Evan drew a little flag on a straight piece of wire from a bag at his side and stuck it into the ground beside that point in the stream where the rock was located. “Do you think this is where the perp ran over the rock?”
“Could be,” replied Buckmaster cautiously. “I don’t know if the lab people can put a date on when the rock was scratched or what caused it but if they can we might be in business.”
“So far though that’s all we have. Mighty thin,” Dan muttered. Well he was prone to looking on the dark side of things. Buckmaster grinned. “So, let’s keep going and see what else we can find.”

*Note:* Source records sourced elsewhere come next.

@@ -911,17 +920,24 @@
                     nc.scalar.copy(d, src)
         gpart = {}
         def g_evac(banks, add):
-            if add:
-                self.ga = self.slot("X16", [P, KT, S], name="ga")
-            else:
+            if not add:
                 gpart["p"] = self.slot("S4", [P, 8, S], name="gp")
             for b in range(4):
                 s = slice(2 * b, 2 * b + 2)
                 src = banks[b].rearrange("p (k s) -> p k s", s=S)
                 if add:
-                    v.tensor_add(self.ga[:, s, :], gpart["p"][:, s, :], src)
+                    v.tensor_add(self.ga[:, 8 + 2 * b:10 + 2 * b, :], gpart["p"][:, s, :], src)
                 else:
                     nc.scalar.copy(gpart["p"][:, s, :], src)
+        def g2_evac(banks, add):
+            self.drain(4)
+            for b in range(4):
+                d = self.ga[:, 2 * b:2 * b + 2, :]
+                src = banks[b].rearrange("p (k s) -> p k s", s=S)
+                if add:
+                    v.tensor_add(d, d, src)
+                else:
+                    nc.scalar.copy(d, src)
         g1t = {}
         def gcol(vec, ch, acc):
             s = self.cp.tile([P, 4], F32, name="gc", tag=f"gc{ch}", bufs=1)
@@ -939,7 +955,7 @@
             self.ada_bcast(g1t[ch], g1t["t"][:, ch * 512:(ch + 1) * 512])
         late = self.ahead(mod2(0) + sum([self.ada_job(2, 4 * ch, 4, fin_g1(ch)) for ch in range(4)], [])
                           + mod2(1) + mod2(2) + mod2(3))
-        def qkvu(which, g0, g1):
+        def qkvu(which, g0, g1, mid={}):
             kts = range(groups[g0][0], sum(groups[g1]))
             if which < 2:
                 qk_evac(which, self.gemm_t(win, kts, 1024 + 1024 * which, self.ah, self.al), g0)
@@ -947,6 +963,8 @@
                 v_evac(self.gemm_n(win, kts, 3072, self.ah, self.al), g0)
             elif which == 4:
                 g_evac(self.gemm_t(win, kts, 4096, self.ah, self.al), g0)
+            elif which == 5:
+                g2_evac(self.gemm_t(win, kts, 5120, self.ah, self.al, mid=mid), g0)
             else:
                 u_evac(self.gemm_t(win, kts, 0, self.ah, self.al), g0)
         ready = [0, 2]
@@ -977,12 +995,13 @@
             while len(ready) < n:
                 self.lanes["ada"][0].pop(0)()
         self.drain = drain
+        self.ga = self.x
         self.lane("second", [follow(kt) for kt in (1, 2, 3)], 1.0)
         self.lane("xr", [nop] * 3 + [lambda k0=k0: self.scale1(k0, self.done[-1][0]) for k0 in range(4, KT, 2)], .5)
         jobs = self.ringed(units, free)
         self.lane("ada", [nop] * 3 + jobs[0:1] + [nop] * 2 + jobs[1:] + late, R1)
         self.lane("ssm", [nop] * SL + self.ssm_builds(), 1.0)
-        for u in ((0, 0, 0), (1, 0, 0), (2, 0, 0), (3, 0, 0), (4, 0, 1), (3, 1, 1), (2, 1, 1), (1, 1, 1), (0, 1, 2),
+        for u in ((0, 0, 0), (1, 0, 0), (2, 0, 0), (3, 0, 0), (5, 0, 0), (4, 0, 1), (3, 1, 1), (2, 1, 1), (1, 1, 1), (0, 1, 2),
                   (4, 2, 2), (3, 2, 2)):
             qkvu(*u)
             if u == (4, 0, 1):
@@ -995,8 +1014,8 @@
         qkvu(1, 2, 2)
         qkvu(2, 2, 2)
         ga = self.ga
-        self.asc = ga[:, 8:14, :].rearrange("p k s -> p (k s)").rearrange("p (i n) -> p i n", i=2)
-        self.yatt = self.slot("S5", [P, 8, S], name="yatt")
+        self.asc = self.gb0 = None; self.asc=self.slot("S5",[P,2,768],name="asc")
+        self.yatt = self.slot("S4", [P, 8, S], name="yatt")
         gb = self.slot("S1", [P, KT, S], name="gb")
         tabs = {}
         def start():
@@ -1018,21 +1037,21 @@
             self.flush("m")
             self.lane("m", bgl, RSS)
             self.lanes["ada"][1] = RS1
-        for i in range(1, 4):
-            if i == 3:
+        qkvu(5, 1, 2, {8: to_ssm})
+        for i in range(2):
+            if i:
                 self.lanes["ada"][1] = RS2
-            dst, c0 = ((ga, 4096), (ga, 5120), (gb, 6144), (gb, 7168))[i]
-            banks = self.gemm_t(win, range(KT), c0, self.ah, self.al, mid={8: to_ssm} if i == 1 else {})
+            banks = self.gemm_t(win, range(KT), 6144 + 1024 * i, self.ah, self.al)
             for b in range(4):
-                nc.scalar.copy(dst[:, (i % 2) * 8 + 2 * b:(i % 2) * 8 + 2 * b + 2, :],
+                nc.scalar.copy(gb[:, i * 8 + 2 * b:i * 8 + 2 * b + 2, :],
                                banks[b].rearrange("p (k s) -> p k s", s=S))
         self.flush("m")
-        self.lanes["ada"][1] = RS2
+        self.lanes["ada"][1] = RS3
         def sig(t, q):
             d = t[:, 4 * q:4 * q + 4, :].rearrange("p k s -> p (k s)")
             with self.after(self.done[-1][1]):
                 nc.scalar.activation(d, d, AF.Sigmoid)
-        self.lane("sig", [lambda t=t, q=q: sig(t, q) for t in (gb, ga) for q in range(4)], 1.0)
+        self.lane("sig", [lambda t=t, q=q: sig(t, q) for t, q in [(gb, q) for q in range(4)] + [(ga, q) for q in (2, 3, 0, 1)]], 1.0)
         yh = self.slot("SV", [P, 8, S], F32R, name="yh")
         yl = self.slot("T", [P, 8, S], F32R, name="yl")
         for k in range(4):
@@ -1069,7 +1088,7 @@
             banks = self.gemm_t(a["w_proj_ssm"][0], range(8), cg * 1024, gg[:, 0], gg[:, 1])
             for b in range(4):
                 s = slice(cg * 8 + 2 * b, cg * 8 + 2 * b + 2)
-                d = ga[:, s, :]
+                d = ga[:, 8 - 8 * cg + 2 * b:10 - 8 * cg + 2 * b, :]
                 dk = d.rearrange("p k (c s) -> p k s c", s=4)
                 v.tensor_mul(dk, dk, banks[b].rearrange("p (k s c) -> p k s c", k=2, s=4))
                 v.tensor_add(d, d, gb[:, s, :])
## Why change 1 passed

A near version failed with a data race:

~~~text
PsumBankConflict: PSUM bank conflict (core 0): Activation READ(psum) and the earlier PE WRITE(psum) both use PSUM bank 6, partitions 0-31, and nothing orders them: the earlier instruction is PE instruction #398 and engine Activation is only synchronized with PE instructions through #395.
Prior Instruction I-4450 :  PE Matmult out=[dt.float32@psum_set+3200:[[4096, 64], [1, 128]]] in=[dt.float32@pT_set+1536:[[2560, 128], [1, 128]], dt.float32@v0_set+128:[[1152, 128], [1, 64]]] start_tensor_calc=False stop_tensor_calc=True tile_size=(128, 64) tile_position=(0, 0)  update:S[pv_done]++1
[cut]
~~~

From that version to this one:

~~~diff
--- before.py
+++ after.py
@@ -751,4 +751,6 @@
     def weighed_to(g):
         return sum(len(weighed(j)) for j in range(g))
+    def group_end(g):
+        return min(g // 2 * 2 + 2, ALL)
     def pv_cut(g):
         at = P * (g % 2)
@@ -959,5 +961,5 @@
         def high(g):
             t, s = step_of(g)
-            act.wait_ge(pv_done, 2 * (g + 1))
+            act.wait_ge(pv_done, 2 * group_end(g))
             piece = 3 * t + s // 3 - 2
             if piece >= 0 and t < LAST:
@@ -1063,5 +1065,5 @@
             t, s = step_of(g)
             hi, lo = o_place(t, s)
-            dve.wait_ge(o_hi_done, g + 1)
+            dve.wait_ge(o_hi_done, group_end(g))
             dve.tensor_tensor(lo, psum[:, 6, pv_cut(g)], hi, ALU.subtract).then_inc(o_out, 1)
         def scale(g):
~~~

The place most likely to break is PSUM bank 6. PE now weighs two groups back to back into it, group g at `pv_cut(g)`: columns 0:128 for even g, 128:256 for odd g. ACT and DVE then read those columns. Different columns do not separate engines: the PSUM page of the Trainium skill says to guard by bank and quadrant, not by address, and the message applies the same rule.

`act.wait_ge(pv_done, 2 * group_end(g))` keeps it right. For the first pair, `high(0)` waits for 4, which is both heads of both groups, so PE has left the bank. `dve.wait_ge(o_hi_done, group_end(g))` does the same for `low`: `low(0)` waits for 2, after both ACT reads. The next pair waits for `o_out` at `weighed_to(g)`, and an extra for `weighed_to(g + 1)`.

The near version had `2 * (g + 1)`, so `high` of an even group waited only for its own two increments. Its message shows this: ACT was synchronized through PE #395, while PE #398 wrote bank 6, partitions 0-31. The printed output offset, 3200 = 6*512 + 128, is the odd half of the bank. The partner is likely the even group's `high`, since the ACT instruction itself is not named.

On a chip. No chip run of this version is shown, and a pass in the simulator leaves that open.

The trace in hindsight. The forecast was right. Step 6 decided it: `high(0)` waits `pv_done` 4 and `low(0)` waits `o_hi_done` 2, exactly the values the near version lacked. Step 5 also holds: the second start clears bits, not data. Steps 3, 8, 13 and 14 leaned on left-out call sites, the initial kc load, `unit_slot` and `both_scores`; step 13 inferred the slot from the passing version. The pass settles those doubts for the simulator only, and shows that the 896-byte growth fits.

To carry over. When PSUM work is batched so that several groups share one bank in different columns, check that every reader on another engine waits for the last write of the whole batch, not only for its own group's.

Buckmaster waded downstream again leaving his team to resume the search. When they finally arrived at the spot where the stream disappeared, Buckmaster looked at the map and found that they were not far from the road. The stream had gradually curved back towards it from the deep woods where they had started. They had found no further marks either in the stream itself or on either side. They turned and walked away from the stream through groves of fir, hemlock pine, maple and oak. The land slowly rose and, as they walked to the top Buckmaster saw the road ahead through the trees. To his right and fronting the road was an old farmhouse. Perhaps its owner had seen or heard something. Someone had to have either transported or driven an all-terrain vehicle through the woods to the stream. That would have made noise, particularly at night when there would be few if any competing sounds.

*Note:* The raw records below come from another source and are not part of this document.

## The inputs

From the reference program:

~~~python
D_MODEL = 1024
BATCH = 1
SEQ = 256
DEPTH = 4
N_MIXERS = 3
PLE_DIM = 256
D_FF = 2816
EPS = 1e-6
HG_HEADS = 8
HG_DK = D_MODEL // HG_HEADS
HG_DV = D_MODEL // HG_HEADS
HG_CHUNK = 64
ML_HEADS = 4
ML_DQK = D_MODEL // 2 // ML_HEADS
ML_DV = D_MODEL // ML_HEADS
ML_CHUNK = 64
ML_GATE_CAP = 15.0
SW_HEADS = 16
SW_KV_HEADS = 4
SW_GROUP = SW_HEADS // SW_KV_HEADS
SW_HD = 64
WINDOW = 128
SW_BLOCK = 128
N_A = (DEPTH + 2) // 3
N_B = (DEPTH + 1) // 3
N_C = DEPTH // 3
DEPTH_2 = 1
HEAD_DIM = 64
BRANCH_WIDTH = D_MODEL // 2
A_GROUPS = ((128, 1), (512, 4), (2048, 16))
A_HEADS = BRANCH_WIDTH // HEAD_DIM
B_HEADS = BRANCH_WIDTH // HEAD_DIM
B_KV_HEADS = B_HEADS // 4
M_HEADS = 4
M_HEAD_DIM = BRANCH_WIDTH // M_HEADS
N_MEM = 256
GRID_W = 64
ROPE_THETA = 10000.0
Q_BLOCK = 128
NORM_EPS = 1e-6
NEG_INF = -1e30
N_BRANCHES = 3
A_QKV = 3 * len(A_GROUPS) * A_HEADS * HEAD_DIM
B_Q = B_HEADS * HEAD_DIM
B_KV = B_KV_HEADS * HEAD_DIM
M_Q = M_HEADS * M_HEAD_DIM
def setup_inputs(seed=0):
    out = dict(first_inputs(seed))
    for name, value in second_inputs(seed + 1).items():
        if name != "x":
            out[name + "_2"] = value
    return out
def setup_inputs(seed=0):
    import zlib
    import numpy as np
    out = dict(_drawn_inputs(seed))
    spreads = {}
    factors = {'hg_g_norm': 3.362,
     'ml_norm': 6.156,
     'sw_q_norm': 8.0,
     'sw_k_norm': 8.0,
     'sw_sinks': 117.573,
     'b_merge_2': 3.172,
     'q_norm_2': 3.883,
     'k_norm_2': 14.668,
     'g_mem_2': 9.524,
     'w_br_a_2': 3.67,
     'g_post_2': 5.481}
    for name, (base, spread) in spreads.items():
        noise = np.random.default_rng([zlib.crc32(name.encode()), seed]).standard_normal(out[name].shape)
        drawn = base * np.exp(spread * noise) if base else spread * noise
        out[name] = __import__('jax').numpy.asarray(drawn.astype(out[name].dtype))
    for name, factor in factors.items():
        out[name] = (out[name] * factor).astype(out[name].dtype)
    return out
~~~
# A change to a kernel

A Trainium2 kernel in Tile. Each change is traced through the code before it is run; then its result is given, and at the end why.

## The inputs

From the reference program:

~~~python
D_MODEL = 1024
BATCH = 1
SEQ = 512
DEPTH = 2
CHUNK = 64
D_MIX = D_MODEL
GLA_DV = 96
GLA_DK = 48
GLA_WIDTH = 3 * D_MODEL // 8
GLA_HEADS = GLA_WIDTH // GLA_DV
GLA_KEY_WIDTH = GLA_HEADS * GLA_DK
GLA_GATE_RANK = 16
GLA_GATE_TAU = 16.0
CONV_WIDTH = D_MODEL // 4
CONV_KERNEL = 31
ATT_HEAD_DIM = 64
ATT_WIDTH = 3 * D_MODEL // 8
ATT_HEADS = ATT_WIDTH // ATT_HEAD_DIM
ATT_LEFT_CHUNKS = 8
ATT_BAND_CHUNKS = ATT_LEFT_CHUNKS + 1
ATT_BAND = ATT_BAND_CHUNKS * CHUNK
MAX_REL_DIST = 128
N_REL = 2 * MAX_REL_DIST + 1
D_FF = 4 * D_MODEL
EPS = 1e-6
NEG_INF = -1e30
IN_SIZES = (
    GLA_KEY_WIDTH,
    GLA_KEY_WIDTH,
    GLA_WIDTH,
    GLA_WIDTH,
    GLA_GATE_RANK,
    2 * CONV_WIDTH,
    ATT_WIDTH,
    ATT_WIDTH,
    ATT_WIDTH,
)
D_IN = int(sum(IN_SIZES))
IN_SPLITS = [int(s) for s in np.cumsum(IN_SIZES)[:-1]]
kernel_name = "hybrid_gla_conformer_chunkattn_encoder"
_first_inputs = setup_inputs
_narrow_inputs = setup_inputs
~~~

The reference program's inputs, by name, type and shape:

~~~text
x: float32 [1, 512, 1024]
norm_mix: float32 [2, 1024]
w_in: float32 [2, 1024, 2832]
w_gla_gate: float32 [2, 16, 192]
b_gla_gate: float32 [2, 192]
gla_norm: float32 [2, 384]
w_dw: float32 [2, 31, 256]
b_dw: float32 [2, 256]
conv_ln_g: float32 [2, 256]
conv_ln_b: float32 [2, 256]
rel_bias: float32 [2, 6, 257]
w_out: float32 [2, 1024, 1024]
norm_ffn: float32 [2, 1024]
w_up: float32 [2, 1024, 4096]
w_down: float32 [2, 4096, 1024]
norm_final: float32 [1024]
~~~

The house was old and poorly maintained. The white paint was peeling and, in some areas had completely disappeared leaving the wood underneath gray and warped. The roof over the front porch sagged. On one of the front windows a pane of glass was broken and a piece of material had been stuffed in the hole. The front yard was a weed collector’s wet dream with overgrown bushes and a gre
en vine that threatening to take over the little porch. A dirt driveway led from the street to the rear of the house where there was a shed that looked as if it would collapse at any moment. Buckmaster looked inside but there was no vehicle that could have been used on the stream bed but only an old Ford pickup with the rear fender falling off and tied in place.
He knocked and stood there on the porch for a minute but there was no answer. He knocked again and this time the torn curtain on the left front window stirred slightly. “Open the door,” Buckmaster called. “This is the sheriff. Just need to ask a few questions.” Again, there was no answer. “If I have to come back you’re not going to like the result,” he called out again. “We can talk out here on the porch if you like. He was answered by silence and was turning to go back to his team in the department’s four-wheeler parked on the shoulder in front of the house when there was the sound of bolts and chains rattling and the door opened a crack.
The man who peered out at Buckmaster might have been fifty or seventy years old. His head was completely bald, and he had a salt-and-pepper beard that hung down to his chest. “Yeah?”